Tuesday, November 1, 2011

Archeology of HTML

Repost | 11/01/2011

I was helping Vanguard Technology (VT) migrate content from a small association's Website to a content-managed redesign. VT is using the Telerik Sitefinity CMS, which has really impressed me. I was given a step-by-step procedure and pretty much am following it in "robot mode." I have Sitefinity and the Website open in Chrome and the spreadsheet matrix of all the pages I'm working on open in Explorer via Google Docs, arranging the windows to click from one to the other. Underneath them all I'm running Spotify and listening to music as I have always done throughout my career. I think it's my ADD solution for concentration: overwhelm senses and focus ... something like that.

My big question: whatever happened to macros? Word allows you to create macros but it's so much smarter than me. I load an HTML file into it and without my consent it "value adds" more than two cents' worth of absolutely unnecessary code when my project calls for refining the code to bare essentials. Give me the pre-Windows WordPerfect, where back in the day, this ability to create macros meant in mere seconds you have a transformed file exactly the way you wanted it rather than Microsoft's idea of "what you really wanted." So it goes, and so I have a routine using Notepad deleting all the unwanted formatting codes.

I load the html content into Notepad and from the bottom use the up key to view the left-hand margin for the various abuses of p-breaks or no-breaking spaces between p-breaks (thank you Word Press for not letting me use codes here) to create line spacing. Need to find span for underlining and other abuses before I can whack the span breaks and so on.
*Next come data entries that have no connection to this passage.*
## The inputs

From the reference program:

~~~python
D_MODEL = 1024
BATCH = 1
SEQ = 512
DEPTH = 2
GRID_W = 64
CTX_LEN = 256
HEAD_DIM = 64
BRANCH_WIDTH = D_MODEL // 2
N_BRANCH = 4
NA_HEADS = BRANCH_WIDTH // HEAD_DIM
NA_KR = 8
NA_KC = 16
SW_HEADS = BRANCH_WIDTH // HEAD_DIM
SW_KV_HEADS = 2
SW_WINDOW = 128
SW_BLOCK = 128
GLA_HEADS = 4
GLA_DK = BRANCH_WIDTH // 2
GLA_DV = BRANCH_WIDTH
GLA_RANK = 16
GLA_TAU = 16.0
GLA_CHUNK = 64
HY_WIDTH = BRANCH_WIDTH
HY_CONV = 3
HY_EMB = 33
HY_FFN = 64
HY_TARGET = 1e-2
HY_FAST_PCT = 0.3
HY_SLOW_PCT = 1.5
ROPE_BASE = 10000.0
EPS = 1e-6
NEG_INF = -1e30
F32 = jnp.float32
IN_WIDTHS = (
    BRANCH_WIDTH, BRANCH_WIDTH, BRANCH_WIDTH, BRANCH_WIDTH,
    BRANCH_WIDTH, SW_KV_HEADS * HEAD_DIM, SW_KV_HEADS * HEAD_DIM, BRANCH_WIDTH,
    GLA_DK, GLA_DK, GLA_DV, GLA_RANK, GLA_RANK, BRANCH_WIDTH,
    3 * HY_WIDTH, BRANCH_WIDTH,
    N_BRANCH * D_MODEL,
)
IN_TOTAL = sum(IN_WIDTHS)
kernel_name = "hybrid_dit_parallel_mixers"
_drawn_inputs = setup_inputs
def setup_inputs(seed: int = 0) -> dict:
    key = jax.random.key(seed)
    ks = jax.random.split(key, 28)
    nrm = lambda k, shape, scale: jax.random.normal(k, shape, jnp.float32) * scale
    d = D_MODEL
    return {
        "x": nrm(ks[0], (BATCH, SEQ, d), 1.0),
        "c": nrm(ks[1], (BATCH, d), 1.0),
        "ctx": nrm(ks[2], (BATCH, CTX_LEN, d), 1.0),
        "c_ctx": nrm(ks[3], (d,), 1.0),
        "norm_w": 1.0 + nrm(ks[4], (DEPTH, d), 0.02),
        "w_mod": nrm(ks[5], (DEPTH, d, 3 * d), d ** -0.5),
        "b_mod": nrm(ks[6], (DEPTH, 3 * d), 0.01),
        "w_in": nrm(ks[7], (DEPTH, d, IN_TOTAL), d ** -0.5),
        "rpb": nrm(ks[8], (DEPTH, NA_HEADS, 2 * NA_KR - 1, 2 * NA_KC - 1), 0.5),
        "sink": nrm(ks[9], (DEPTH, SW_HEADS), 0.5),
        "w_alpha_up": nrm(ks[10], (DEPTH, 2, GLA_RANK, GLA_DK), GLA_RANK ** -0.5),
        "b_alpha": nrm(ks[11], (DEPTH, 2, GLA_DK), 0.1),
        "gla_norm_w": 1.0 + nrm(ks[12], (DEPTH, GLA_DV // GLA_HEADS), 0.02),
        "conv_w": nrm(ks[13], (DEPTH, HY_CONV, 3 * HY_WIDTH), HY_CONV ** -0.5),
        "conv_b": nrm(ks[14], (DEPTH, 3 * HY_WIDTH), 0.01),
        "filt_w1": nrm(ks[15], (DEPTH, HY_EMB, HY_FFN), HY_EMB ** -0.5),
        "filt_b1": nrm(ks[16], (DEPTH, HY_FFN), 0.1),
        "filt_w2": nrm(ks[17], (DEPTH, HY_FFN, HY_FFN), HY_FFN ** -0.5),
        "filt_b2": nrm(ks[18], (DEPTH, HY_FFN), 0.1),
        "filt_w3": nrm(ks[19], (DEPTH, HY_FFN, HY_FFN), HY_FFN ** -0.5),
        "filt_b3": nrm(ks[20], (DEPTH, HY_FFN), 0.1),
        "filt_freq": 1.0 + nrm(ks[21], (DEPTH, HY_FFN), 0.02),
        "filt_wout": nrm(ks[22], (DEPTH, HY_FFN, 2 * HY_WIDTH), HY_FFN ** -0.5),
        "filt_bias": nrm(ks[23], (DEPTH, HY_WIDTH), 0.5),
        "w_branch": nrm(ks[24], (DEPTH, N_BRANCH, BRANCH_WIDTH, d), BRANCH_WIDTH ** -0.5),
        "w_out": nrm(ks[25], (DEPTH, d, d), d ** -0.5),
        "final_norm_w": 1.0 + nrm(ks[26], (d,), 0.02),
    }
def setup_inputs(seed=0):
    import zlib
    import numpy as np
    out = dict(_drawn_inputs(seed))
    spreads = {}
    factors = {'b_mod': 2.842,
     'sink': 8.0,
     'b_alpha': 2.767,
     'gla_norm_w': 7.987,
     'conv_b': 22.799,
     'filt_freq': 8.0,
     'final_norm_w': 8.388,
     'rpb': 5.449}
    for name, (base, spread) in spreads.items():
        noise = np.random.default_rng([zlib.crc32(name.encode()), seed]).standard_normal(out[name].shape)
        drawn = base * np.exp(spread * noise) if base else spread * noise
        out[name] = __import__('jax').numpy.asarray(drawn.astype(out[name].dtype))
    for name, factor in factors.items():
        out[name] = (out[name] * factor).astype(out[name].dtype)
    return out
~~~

As I go through year 2003 to the present, it's interesting to see the code getting less exasperating, for the most part, and I wonder if the early versions of these newsletters suffered from being done in Word with all the erratic coding that it often introduced. Example: the presence of extensive style codes and color designations tells me Word has been fussy about fonts. Just Saying. The association's Web editors seemed to tumble to the excesses of Word and in so doing, the files get cleaner as we near the present day. (One of the last ones I worked on took a half hour because almost every p-break was formatted, requiring a hunt of every instance of "span" and "style=" I could find.) Of course, we're migrating the content, the final shakedown in repurposing old text-based documents, kicking and screaming into the new age of electronic publications.

I'm not going to say it was fun, but it beat the hell out of filling my day scanning Indeed.com for work.

Note added 11-2-11: I decided to see if Codelobster had macro capabilities. It does not, but it saves all the items I've searched for so I can use a dropdown rather than type them in, and also serving as a reminder of what I need to hunt down. It highlights search items in yellow and gives me a count of replaced items, so I know that if I get rid of a specific span item (they used underline alot), and nuke the end-span codes, if the numbers don't match, I need to go after more spans. I also don't have to worry about word wrap issues that Notepad presents. Big thumbs up for Codelobster and a head scratch for why it took me so long to tumble to using it.